The Grendel Affair: A SPI Files Novel by Lisa Shearin (Ace)

A brand new series, which sounds like a supernatural Men in Black, sort of. A young woman moves toNew York to become a journalist, only to get a job at a seedy tabloid — and then she's recruited to join a secret organization, the SPI, which protects people against the monsters among us. Makenna Fraser becomes a "seer," meaning she can see through any supernatural creature's disguises, and her partner Ian takes out the monsters she spots. But then they're faced with a serial killer that's actually a descendant of the famous monster Grendel.

The Iron Wolves: Book 1 of The Rage of Kings by Andy Remic (Angry Robot)

The author of the Clockwork Vampire Chronicles and the Combat-K novels turns his hand to epic fantasy, and it sounds as though this has everything: evil armies of monstrosities, tarnished heroes, mud-orcs (!), a dire prophecy, and a desperate quest. Remic's heroes, the Iron Wolves, won a desperate struggle years ago and became the great heroes of the realm — but they're not heroes any more, as everybody realizes too late. Sounds super fun.

Things Withered by Susie Moloney (ChiZine Publications)

We're loving all of the books of dark, weird fiction coming out of ChiZine lately — and here's one by an award-winning horror author, whose books include A Dry Spell and The Thirteen. These stories of "suburban darkness" include a real-estate agent who's willing to do anything to get ahead, a homewrecker who pays a high price for sleeping with a married man, and a haunted truck.

The Greatship by Robert Reed (Argo-Navis)

Robert Reed's stories in The Magazine of Fantasy and Science Fiction and elsewhere are a constant source of amazement and excitement. This volume collects all of Reed's stories about the Great Ship, a mysterious super-ship from the dawn of the universe, which also featured in his novels Marrow and The Well of Stars. If you crave vast ancient vessels and a major sense of wonder, then this could be just the ticket.

These Broken Stars by Amie Kaufman & Meagan Spooner (Disney-Hyperion)

Another spacefaring disaster-romance, in the vein of Beth Revis' Across the Universe. A catastrophe strikes a luxury spaceliner, the Icarus, which crashes onto a nearby planet — and the only two survivors appear to be Lilac, the daughter of "the richest man in the universe," and Tarver, a war hero who comes from nothing and has no money. Can these two work together? There's a mysterious planet, and a desperate struggle to survive — and yeah, a star-crossed romance.

Raygun Chronicles by Bryan Thomas Schmidt (Editor) (Every Day Publishing)

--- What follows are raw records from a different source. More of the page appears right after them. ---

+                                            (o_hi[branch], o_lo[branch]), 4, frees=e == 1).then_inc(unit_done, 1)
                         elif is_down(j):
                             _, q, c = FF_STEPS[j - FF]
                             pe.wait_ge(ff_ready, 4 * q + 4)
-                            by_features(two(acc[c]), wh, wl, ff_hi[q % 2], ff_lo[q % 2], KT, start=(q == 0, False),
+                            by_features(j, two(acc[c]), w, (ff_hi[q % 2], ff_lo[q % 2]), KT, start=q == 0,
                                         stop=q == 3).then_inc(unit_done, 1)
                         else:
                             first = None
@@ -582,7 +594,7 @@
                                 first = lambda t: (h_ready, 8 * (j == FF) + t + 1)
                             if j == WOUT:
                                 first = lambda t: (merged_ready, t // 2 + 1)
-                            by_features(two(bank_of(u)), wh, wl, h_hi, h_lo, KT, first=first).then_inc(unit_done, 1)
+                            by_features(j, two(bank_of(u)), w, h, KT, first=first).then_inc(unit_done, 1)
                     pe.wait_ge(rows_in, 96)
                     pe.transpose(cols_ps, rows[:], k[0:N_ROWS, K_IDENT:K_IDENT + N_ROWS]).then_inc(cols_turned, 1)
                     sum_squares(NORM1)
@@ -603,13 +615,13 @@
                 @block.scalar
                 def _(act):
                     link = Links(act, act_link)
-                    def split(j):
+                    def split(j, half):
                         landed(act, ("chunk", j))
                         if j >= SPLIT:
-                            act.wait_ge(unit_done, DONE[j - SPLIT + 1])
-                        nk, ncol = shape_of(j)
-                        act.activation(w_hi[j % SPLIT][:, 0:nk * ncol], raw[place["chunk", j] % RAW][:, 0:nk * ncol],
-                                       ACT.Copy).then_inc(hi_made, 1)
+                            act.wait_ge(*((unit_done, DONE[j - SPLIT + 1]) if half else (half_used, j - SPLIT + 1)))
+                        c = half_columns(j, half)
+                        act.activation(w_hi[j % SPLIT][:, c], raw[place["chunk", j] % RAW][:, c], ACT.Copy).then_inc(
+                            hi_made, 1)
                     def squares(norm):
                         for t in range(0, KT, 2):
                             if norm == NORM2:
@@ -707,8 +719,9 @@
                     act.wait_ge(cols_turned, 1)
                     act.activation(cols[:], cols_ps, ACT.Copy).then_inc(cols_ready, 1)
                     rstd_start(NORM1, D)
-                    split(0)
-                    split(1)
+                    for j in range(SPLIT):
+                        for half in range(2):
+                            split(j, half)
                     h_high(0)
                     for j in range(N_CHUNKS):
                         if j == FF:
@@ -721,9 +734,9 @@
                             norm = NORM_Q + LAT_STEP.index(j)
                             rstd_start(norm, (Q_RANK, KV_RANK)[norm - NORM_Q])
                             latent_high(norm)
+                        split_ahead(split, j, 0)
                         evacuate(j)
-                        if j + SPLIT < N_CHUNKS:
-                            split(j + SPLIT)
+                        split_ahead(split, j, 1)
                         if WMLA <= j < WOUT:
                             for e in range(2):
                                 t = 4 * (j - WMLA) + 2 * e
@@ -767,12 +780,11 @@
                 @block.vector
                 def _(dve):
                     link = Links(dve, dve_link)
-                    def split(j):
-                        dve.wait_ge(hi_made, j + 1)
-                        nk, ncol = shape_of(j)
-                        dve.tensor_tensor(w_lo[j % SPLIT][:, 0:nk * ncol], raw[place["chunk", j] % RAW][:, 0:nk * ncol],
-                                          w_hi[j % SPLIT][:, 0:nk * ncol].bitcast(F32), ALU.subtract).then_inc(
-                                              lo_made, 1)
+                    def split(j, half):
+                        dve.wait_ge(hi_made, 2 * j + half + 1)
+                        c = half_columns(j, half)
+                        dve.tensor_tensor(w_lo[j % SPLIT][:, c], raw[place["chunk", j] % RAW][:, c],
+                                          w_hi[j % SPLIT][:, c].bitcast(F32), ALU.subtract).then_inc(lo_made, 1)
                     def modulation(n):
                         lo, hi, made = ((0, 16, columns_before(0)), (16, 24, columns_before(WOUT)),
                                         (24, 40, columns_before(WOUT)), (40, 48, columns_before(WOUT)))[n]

You supported this space-opera anthology on Kickstarter — now you get to read it. And the title gives us hope that this will be a swashbuckling, fun collection that doesn't take the genre too seriously, or lean too hard on the immortal posthumans who have become the genre's hallmark. Contributors include Seanan McGuire, Mike Resnick, Allen M. Steele, Kristine Kathryn Rusch, Sarah A. Hoyt and the late A.C. Crispin.

Night Watch: Book One by Sergei Lukyanenko (Harper Paperbacks)

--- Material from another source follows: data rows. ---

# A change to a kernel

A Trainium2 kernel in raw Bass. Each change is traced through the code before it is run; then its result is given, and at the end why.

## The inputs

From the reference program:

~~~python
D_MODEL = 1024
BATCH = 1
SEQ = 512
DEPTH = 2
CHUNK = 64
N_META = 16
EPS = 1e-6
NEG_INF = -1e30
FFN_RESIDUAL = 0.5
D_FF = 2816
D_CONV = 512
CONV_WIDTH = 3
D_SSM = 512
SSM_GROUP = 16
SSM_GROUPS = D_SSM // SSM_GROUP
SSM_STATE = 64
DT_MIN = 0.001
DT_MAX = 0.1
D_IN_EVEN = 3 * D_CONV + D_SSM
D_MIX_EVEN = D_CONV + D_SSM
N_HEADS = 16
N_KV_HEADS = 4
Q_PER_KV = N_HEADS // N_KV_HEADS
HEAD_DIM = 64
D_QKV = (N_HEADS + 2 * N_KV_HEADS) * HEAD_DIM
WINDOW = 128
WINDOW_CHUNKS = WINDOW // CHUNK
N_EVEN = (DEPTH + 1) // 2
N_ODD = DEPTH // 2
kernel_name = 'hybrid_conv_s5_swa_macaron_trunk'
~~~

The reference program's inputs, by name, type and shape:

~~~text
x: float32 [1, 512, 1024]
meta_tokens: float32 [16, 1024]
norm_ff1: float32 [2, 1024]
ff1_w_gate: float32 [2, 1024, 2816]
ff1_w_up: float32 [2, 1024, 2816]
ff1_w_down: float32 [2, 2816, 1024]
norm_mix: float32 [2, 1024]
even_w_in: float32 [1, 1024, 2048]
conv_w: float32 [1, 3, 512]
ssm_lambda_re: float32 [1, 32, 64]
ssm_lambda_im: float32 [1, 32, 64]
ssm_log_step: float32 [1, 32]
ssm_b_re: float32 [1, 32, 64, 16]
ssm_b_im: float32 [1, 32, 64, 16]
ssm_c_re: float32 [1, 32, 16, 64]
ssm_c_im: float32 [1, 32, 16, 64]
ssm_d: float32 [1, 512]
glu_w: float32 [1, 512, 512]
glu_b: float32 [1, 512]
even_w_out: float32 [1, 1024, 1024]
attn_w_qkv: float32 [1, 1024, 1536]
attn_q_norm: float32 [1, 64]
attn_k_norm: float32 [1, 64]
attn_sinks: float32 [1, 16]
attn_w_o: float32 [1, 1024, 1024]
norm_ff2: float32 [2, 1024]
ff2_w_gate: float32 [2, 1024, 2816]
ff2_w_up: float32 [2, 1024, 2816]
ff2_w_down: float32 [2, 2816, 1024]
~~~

You've seen the Timur Bekmambetov films — or if you haven't, what are you waiting for? — but now you can read the novels that inspired them. Be aware, though: this book is about as close to Bekmambetov's movie version as the graphic novel of Wanted is to that film. In the book version, the world is full of supernatural beings, including vampires but also wizards and shape-shifters, and there's a dark prophecy that a supreme "Other" will rise up. A young untested magician finds a young woman who could shift the balance of the world, to the Light Side or the Dark.

Year's Best SF 18 (Year's Best Sf Series) by David G. Hartwell (Tor Books)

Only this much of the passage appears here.